I've been reading through the notes and you present the material extremely well. I especially like how you discuss naive approaches before going about a better way to do things (e.g., computing a gradient numerically vs analytic). This is rare in teaching but, from a student's perspective, it really helps fill in the gaps of knowledge as you try to reason and understand the process on your own.
Thanks! Unfortunately a lot of teaching is very relative and strongly depends on prior background. A different student gave me feedback on that section as: "Why are you expanding out all the random steps nonsense? Gradient descent takes one line to explain". It's the same for my lectures: No matter what I say or cover, at any point during the lecture some people are bored and some are completely lost. All you can hope for is hitting the median well and then learning to ignore (to some degree) the person who just asked a question that indicates that they are not following at all, and the person next to them who is yawning and on their phone.

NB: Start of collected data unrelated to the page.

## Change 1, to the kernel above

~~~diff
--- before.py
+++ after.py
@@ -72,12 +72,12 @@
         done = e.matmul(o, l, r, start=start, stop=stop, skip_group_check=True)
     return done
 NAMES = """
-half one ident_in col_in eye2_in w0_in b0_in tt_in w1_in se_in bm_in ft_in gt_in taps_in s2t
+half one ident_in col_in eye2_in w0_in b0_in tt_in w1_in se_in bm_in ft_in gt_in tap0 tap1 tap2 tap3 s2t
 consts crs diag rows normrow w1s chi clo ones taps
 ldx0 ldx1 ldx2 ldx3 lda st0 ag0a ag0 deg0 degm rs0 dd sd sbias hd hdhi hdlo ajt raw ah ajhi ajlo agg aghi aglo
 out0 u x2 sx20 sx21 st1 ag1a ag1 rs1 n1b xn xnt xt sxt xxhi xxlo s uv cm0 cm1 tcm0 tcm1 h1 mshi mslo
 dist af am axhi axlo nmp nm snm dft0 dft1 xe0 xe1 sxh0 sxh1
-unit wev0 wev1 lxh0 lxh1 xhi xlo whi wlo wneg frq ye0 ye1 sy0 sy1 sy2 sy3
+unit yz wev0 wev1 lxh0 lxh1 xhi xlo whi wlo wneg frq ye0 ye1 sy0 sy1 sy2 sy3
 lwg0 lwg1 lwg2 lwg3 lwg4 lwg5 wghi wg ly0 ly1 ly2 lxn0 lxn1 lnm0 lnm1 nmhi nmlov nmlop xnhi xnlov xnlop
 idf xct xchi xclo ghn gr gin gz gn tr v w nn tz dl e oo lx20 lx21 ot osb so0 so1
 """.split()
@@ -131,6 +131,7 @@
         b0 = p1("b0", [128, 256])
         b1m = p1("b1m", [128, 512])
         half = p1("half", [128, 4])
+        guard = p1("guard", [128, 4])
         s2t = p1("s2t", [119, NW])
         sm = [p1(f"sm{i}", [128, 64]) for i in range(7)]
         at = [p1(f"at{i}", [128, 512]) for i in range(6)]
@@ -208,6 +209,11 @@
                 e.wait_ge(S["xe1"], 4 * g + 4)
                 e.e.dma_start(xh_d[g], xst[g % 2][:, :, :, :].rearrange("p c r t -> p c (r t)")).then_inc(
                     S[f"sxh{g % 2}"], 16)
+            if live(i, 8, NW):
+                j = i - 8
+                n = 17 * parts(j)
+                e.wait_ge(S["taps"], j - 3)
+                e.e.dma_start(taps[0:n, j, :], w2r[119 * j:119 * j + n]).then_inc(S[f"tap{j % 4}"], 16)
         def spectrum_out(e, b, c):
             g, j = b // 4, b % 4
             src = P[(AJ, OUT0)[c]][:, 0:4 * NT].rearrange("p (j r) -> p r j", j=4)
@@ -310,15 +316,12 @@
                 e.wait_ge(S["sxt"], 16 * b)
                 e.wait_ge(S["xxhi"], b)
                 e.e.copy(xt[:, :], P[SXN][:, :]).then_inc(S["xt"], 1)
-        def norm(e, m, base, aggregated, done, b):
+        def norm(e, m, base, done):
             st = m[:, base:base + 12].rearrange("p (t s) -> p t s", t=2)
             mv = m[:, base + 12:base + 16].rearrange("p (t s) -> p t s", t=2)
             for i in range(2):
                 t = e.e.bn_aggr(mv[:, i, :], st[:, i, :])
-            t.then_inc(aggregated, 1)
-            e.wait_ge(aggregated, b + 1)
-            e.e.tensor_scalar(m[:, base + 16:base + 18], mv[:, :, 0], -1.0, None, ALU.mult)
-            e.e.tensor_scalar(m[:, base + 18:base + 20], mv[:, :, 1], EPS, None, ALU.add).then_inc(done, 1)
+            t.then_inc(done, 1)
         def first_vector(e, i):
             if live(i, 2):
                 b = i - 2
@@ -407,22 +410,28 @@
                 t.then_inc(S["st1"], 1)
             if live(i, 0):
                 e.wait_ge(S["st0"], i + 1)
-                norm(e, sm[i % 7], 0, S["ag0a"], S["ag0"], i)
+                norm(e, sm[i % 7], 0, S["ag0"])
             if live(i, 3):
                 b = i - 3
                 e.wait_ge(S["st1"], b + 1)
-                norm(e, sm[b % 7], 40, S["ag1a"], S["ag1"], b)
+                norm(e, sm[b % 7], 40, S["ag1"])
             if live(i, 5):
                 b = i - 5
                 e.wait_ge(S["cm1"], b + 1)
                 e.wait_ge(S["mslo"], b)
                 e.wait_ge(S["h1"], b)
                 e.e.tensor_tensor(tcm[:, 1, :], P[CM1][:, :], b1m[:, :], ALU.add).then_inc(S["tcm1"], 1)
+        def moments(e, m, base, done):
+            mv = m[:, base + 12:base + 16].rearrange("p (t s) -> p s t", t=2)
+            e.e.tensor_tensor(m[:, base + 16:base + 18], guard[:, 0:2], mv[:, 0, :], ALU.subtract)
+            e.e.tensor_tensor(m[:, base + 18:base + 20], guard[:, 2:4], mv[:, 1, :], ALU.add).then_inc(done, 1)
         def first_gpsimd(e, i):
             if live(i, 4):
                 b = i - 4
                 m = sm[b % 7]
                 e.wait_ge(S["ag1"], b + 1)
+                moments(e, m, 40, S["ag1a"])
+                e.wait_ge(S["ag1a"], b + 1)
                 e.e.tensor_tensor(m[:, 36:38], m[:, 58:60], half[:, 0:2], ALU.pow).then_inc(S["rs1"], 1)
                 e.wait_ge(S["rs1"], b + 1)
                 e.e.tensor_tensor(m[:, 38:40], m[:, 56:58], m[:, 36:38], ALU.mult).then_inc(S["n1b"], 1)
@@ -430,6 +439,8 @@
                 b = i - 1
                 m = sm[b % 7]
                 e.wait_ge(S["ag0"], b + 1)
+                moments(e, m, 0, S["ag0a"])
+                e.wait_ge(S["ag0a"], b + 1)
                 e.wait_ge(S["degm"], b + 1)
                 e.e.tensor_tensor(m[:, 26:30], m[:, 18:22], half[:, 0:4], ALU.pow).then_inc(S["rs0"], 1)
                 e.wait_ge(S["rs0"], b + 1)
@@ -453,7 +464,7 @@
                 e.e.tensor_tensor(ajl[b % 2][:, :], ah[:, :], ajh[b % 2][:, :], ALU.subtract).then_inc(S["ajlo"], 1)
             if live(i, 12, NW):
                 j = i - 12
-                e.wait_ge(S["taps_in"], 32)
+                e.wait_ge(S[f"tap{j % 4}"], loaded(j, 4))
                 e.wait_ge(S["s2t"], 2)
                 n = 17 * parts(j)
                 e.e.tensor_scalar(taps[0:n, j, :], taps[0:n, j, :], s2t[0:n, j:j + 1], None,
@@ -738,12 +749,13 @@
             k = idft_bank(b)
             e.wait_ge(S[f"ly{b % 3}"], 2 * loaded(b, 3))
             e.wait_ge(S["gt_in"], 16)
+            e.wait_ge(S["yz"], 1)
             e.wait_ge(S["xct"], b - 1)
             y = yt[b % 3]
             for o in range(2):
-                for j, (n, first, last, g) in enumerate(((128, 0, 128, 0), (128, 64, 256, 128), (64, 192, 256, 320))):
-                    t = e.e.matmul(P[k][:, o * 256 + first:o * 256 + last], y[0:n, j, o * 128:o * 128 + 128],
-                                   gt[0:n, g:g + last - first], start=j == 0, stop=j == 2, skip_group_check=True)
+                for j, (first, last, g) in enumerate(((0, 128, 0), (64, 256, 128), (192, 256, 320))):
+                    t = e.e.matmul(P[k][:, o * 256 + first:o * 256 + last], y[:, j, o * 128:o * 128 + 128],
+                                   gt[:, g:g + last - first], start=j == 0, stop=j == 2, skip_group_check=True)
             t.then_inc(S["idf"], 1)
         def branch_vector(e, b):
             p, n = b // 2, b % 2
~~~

I'd like to second karpathy here. When you do a practical interpretation of something like machine learning (and even deep learning!) I've had to cater to different tastes. Usually people in these classes fall in to either the more engineering side where breaking down gradient descent can help, or mathy where they've already done convex optimization and know the trade offs of LBFGS vs Conjugate Gradient and all properties of parametric models are obvious. The best thing you can do here is work with the students 1 on 1 to fill in the gaps. There's no silver bullet. Which is why I'd say taking the class in person is always going to be better than notes. I think karpathy is hitting a wider audience with the way he's handling the notes though.
Confused as to the downvote..but maybe I can clarify here. People wanting to apply deep learning tend to fall in to one of two camps: heavy CS with some applied ML experience and mathematicians who might not have as much experience building things. In karpathy's case, he's likely going to get a mix of students who have taken different classes. There's a lot of variance either way.